Miguel Ángel Ballesteros bio photo

Miguel Ángel Ballesteros

CTO and co-founder of GoKoan. I build AI products such as Koanly, learning systems and agentic software workflows that turn complex knowledge into usable tools.

Email LinkedIn Github
RSS Feed

How to ship a large app in 28 days without turning the code into a bonfire

Available in Español .

There is a recurring engineering fantasy: “if we had twice as many hands, we would ship in half the time”. Then reality arrives, calls itself coordination, and runs over you smiling.

OpenAI’s article about building Sora for Android in 28 days is interesting precisely because it does not sell magic. It shows where the bottleneck moves when you put an agent like Codex inside the loop.

The attractive data point is strong: they launched in November, reached #1 on Google Play on launch day, Android users generated more than one million videos in the first 24 hours, and behind it were four engineers, a window from Oct 8 to Nov 5, 2025, and around 5 billion Codex tokens. Still, they reported 99.9% crash-free.

The essential thing is not the number of days. It is the pattern.

Brooks did not die

The article begins with Brooks’ Law: adding people to a late project makes it later. The relevant move is how they reinterpret it. With Codex, you can add hands cheaply – more sessions, more parallelism – but coordination does not disappear. It moves.
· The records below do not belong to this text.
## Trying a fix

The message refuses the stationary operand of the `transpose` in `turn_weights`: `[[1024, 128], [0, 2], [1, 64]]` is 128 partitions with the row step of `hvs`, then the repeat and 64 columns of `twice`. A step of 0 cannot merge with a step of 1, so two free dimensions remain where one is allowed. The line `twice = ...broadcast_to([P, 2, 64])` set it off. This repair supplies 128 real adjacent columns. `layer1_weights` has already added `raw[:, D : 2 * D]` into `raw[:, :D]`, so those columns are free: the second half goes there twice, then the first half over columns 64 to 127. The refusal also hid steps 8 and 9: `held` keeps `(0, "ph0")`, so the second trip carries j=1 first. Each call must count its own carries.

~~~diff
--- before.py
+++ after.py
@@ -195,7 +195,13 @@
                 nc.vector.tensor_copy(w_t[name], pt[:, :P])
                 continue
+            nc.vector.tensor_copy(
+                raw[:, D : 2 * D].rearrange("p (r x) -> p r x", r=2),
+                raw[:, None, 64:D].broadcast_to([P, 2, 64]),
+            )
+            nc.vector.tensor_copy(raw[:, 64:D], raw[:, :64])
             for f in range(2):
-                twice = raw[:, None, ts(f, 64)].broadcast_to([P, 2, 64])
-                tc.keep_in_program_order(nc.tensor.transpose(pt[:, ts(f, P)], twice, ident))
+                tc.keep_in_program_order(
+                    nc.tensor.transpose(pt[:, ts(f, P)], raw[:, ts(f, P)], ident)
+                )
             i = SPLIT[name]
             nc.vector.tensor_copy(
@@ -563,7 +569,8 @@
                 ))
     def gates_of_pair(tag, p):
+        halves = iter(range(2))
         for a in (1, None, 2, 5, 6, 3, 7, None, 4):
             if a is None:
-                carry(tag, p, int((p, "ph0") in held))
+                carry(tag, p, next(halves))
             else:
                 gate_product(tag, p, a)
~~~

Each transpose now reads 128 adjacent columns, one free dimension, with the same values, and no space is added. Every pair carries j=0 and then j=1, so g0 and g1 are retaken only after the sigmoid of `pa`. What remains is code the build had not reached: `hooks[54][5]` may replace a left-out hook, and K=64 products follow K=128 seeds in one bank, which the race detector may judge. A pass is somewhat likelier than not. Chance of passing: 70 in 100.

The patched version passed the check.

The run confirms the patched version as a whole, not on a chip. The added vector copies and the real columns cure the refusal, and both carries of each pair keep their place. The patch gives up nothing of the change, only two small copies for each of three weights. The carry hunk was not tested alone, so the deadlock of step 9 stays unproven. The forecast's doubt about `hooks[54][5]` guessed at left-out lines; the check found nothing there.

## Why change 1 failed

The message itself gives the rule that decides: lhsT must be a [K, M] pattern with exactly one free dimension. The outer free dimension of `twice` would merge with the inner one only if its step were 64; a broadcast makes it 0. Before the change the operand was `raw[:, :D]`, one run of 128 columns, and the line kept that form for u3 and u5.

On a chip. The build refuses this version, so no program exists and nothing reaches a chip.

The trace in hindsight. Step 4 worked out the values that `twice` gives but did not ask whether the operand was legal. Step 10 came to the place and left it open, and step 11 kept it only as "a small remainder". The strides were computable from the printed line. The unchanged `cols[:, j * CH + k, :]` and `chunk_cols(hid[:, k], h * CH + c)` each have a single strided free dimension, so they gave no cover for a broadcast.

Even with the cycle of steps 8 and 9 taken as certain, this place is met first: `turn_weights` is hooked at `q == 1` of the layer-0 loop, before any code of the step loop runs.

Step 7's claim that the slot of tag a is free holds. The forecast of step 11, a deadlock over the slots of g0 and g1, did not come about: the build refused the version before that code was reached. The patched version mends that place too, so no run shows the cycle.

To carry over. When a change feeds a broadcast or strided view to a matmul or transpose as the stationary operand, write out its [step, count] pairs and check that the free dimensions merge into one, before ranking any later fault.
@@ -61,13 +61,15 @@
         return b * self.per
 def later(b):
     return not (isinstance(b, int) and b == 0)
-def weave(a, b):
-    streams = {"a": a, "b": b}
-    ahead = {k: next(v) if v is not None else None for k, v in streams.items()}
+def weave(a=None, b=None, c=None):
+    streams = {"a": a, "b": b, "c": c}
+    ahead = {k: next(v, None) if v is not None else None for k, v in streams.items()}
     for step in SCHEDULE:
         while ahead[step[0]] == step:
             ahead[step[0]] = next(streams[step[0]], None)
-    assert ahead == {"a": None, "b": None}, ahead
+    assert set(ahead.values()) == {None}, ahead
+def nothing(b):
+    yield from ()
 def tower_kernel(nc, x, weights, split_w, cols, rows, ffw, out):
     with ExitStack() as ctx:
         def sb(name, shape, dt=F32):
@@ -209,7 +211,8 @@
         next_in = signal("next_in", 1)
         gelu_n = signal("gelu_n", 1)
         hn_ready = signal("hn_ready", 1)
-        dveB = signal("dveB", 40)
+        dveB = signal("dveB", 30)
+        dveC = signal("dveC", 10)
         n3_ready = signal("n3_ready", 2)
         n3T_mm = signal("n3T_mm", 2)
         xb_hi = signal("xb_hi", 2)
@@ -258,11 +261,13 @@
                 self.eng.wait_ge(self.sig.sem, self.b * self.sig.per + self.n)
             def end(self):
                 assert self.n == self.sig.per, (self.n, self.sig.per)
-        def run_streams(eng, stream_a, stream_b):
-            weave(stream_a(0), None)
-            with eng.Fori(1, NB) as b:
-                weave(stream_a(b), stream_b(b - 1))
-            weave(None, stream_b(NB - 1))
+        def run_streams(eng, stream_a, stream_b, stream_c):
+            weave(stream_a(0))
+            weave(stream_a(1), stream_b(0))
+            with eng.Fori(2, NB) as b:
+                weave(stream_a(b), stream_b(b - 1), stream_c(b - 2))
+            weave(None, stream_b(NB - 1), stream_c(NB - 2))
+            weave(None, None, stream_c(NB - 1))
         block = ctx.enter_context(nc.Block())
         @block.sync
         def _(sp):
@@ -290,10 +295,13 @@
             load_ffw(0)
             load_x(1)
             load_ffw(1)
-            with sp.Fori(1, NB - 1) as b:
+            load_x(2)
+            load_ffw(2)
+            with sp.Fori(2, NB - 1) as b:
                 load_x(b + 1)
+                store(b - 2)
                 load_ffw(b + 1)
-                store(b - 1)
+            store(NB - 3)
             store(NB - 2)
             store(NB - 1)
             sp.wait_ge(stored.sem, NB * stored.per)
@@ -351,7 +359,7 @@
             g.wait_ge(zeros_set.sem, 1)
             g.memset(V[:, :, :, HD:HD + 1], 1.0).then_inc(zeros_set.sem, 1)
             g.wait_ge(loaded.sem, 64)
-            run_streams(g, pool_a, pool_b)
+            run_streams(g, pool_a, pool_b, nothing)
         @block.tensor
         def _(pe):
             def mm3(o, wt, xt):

You stop being only the person who writes code and become the person who decides, directs, reviews and orchestrates. That is the programming paradigm shift in practice.

The real speed-up does not come from typing faster. It comes from reducing dead time and letting implementation advance while you sleep, but only if you did the hard work first: define the lane.

That resonates with when AI moves faster than your head: Codex does not get blocked by context switching. You do.

Treat Codex like a new senior

The best metaphor is practical: Codex works if you treat it like a senior engineer who just joined the team.

It is capable, reads fast and produces a lot. But it does not know your invisible rules or product intuition.

It needs guidance where humans usually need guidance too: patterns, strategy, real user behavior, “how we do things here”, UX friction, onboarding and architectural judgment.

Where it shines is also clear: reading large codebases, trying alternatives, writing tests, responding to CI logs, investigating SDKs and running disposable sessions in parallel.

Codex does not replace judgement. It amplifies the impact of judgement. If the judgement is vague, it amplifies chaos.

“85% written by Codex” is not autopilot

The central lesson is that they first built the foundation by hand: architecture, modularization, dependency injection, navigation, auth and base networking.

Then they implemented representative features end-to-end so the agent could see examples of what “correct” meant in that codebase.

From there, Codex could fill in a lot. The claim that the project was around 85% written by Codex is best read as “85% of typing”, not “85% of decisions”.

The anti-pattern is the single prompt: “Build the Android app based on iOS. Go.” It may produce something, but without context it is a lottery.

The sober lesson is:

Do not only tell it what you want. Show it how you want it.

Planning before coding

For non-trivial changes, the best workflow is to ask Codex to read the system first, explain its understanding, let the human correct that understanding, and then co-create a plan that looks like a small design doc: which files to touch, which new states exist, which logic goes where.

Only then should implementation begin.

That planning loop creates traceability of intention. When the diff arrives, you are not reviewing blind code. You are comparing implementation against a plan.

The lesson

AI-assisted programming does not reduce the need for rigor. It increases it.

The agent optimizes for getting from A to B now. Someone still has to hold the map of constraints, system design and future code health.

If you want speed with agents, invest first in invariants, examples, rules and plans. What scales is not typing. What scales is your ability to direct and review without losing the plot.

The important question is not:

How much code did AI write?

It is:

Which decisions did AI free me to make better?